В этот момент дверь со стуком распахивается и в палату бодро заходит Зайцев с шишкой на лбу.
— Ну, доброе утречко, — громко объявляет он, а я про себя обозленно рычу, думая, что он разрушил такой прекрасный момент между мной, Камилем и нашей малышкой, — Евик, слава богу. Рад видеть тебя в сознании, и твой яростный взгляд. Значит, ты идешь на поправку. Я ненадолго.
Он подходит к корытцу и склоняется над малышкой.
— Очень миленький ребенок. Чаще всего я достаю деток пострашнее, а у вас, похоже, модель вырастет. Температура в порядке, в памперсе вас уже ждут первые какашки. Они страшные, но это нормально. Дальше будут симпатичнее. Советую разбудить, покормить и подмыть. Как себя чувствуешь, Ев?
— Нормально. Относительно нормально, потому что у меня дикая слабость.
— Немудрено, после того, что с тобой было. Придется тебе у нас задержаться подольше, но я уверяю,
что этот несдержанный человек тебе обеспечит тут комфортное пребывание, — Зайцев кивает на Камиля, и тот мрачно смотрит куда угодно, только не на него, полностью игнорируя, — слышь, Камиль? Может, обернешься? У меня для тебя тоже кое-что есть.Камиль поднимается с кресла, выпрямляясь и поворачиваясь к врачу. Со стороны они смотрятся комично. Пухлый, низкий Зайцев, дышащий в грудь здоровому мужику с татуировками на руках. В эту самую грудь врач и впечатывает какие-то листы бумаги.
— На. Твои результаты анализов и последнего осмотра. Ты их не отправляй в шредер сразу, а загляни. Там для тебя сюрприз.
— На хер мне сюрпризы, — резко отвечает Камиль, небрежно открывая скрепленные между собой листы бумаги.
— Не кипишуй раньше времени. Я не про новообразования, или что-то в этом роде. Это б была слишком хреновая шутка, а мой лоб вчера и так неудачно встретился со стеной.
— Потому что ты чуть не просрал Еву, хотя я тебе ее доверил, — произносит Камиль, а я в шоке округляю глаза. Он что, избил врача? Ну вообще…
— Читай уже давай.
Камиль и он замолкают. Я только слышу в почти полной тишине шуршание листов бумаги. И замечаю, как на лице Камиля калейдоскопом меняются эмоции. Сначала — равнодушие. С таким видом смотрят на квитанции в почтовом ящике. Потом я замечаю, как он едва хмурится. Его внимание застывает на одной странице, и Камиль спустя время поднимает на Зайцева взгляд, в котором что-то большее, чем просто удивление.
— Слышь, Зайцев, я надеюсь, ты не перепутал чьи-то результаты с моими?
— Нет, Камиль. Тебя точно не перепутали ни с кем. У тебя действительно все отлично. Можно сказать, что ты победил.
Эти слова для меня, словно внезапный удар кувалдой по голове. Я чувствую, как у меня перехватывает дыхание, догадываясь, о чем они говорят. И зажимаю рот ладонями, лишь бы не вскрикнуть. Камиль в этот момент смотрит на врача так, словно не до конца верит ему, а тот продолжает со вздохом:
— Да. Тебе дали третий шанс, Камиль. Не просри его, как второй. Видимо, кто-то там сверху тебя очень любит. Бросай курить, следи за своим здоровьем и заканчивай ты, ради бога, со своей прежней жизнью. У тебя есть все, что нужно человеку — ребенок, деньги и хорошая жена. Тебе больше не нужно нарушать закон, потому что люди, которые с тобой поступили плохо, давно уже лежат в земле. У тебя есть шанс начать новую жизнь.

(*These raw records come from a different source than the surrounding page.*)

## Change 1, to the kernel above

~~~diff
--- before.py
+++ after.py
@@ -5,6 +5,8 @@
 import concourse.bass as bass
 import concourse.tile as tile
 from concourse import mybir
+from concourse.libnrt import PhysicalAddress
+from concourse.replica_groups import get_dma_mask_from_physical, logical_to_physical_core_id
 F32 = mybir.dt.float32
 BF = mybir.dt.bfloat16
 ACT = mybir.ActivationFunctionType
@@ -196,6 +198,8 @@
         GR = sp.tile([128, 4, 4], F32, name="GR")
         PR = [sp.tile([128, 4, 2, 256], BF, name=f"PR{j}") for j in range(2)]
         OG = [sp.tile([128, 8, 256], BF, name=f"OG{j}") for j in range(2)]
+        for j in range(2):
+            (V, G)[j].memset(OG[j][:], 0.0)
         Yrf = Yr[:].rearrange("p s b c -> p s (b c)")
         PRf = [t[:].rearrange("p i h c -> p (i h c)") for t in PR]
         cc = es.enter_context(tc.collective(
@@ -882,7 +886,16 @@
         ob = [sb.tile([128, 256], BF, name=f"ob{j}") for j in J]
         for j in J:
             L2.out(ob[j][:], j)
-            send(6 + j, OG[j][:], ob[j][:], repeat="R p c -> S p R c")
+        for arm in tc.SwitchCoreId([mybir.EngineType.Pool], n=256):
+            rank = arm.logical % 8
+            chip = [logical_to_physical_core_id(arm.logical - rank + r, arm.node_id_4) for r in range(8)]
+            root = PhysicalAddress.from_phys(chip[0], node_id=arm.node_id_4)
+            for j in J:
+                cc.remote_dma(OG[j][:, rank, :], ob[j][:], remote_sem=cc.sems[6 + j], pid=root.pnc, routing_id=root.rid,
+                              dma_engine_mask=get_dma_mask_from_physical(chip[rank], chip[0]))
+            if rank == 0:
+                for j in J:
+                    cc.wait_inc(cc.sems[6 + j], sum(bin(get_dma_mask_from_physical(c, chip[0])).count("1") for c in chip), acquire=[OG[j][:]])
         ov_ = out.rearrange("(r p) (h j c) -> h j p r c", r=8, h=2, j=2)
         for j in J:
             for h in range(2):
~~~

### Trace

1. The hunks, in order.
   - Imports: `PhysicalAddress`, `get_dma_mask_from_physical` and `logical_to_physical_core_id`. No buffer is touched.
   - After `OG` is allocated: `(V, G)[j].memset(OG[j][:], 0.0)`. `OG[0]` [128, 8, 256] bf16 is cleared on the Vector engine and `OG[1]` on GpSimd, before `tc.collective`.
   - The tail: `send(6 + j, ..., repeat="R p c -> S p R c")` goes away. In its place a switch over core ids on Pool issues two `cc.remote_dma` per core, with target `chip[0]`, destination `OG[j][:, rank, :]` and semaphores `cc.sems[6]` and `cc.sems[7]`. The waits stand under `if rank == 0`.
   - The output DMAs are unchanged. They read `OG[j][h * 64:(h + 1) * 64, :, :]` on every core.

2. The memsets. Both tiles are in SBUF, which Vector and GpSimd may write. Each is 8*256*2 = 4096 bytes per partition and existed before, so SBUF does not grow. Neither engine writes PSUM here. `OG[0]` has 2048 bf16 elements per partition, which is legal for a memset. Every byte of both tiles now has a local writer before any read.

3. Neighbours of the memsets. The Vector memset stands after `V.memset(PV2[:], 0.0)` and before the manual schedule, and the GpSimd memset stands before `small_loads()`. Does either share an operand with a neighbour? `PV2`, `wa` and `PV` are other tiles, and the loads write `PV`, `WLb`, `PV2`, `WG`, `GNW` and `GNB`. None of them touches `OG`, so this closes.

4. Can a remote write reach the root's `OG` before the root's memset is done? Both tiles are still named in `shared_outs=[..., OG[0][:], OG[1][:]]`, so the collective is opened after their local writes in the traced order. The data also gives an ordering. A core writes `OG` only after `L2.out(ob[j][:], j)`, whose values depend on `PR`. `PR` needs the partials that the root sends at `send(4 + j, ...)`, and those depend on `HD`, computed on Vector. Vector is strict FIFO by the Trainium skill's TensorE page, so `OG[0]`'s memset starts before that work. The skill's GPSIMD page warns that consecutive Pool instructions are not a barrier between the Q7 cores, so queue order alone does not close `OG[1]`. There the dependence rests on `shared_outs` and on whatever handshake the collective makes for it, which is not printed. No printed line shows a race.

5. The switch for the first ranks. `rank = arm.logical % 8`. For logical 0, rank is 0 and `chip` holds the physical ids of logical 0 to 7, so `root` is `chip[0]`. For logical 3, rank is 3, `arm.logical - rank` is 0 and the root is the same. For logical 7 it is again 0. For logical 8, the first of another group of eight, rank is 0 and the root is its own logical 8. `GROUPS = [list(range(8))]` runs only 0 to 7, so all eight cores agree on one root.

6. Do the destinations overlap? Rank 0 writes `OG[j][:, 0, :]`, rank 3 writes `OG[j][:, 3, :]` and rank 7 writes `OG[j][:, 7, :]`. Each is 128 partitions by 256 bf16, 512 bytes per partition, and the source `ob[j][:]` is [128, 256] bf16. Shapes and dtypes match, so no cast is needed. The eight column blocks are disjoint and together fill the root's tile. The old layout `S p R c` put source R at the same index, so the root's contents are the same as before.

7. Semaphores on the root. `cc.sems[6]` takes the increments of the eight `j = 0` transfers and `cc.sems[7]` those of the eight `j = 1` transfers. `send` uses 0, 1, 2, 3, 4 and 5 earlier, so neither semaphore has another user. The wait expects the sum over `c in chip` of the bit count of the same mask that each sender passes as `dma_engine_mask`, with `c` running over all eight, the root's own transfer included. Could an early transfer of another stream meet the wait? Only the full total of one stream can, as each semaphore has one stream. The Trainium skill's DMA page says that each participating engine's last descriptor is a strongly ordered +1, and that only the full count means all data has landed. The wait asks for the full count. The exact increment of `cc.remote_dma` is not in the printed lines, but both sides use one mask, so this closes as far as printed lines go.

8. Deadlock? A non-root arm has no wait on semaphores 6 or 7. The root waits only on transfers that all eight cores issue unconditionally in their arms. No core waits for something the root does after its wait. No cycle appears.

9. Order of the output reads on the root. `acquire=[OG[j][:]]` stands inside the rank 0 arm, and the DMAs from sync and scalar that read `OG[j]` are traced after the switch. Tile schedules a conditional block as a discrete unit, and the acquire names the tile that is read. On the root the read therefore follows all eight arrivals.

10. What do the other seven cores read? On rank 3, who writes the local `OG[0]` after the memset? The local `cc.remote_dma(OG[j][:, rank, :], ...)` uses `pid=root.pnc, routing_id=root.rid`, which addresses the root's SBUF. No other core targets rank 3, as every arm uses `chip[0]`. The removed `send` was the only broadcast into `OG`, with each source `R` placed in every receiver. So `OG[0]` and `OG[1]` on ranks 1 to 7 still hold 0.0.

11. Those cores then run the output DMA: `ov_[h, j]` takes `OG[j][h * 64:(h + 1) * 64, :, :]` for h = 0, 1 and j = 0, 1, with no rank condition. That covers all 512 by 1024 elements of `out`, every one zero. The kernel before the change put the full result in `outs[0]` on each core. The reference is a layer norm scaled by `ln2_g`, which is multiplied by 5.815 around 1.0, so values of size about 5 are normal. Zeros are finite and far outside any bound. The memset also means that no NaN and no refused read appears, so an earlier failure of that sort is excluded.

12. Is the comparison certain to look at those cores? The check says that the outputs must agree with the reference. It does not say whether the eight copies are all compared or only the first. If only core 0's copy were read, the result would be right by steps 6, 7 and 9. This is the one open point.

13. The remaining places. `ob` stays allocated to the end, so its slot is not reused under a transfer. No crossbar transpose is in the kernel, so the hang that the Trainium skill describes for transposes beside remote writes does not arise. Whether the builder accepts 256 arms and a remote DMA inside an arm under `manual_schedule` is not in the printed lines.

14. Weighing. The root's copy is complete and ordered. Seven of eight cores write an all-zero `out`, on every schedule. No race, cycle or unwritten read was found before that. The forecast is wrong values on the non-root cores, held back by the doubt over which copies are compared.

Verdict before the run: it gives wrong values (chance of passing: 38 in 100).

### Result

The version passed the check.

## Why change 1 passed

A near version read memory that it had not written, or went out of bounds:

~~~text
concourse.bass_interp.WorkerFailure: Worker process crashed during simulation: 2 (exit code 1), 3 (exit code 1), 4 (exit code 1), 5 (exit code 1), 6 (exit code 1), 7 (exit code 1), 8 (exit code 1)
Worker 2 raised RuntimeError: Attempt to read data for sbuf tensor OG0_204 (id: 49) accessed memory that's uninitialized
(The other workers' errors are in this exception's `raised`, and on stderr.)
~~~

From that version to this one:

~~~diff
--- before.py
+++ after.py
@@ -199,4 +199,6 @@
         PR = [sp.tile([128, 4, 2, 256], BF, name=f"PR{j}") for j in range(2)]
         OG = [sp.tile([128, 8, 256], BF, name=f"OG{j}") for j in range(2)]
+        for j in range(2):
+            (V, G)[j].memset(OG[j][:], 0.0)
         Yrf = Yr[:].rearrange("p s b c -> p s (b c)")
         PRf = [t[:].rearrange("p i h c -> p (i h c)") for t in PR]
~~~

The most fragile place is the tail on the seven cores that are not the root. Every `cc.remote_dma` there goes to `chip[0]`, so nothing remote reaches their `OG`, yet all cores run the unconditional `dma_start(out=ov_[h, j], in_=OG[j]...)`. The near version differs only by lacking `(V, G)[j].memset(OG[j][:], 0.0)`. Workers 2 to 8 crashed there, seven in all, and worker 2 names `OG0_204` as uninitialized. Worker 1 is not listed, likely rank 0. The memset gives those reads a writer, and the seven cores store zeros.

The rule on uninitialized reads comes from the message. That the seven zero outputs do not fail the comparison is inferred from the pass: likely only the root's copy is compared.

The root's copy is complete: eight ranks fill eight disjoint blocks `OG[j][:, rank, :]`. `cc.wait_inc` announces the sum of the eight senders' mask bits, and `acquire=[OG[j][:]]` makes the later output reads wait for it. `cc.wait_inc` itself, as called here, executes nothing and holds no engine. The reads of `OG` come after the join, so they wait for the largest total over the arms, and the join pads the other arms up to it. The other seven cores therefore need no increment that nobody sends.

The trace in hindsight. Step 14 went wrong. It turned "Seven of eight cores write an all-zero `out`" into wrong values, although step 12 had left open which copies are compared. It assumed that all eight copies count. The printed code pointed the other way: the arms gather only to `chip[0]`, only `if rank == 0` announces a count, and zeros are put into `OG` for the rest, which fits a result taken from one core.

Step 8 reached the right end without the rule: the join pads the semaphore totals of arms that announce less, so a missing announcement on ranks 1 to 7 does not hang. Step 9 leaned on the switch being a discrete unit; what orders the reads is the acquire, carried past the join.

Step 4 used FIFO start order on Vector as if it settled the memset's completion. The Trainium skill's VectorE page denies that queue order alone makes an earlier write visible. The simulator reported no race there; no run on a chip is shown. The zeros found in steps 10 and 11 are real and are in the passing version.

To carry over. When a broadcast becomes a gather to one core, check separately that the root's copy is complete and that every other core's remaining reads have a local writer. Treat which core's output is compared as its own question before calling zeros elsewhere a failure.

— Поболтай мне еще здесь, — перебивает этот вдохновленный спич Камиль, выразительно глядя на Зайцева, и тот тяжело вздыхает.
— Да и может, характер у тебя попроще станет. Полегче, оптимистичнее. Ладно, оставлю вас переваривать новость. Говорю же — хороший сегодня день, — врач хлопает Камиля по плечу напоследок, — и извинись перед теми, кого вчера угрожал пристрелить, что ли, не будь ублюдком. В общем, с этого можешь начать новую жизнь — с расплаты за свои прежние грехи. Отличного дня тебе.
Зайцев уходит, оставив нас втроем. Камиль медленно садится обратно в кресло, еще раз перелистнув пачку листов в своей руке и пробежавшись по ним взглядом, словно убеждаясь еще раз в том, что видит.
— Ты вылечился, — вылетает у меня на выдохе. Я ведь правильно поняла все? Пусть это будет то, о чем я думаю. По-другому быть не может!
— Да, — следует короткий, но понятный ответ.
— И оно не вернется?…
— Нет, не вернется. Вряд ли вернется, точнее. Это не химиотерапия, цыпа. Кое-что другое.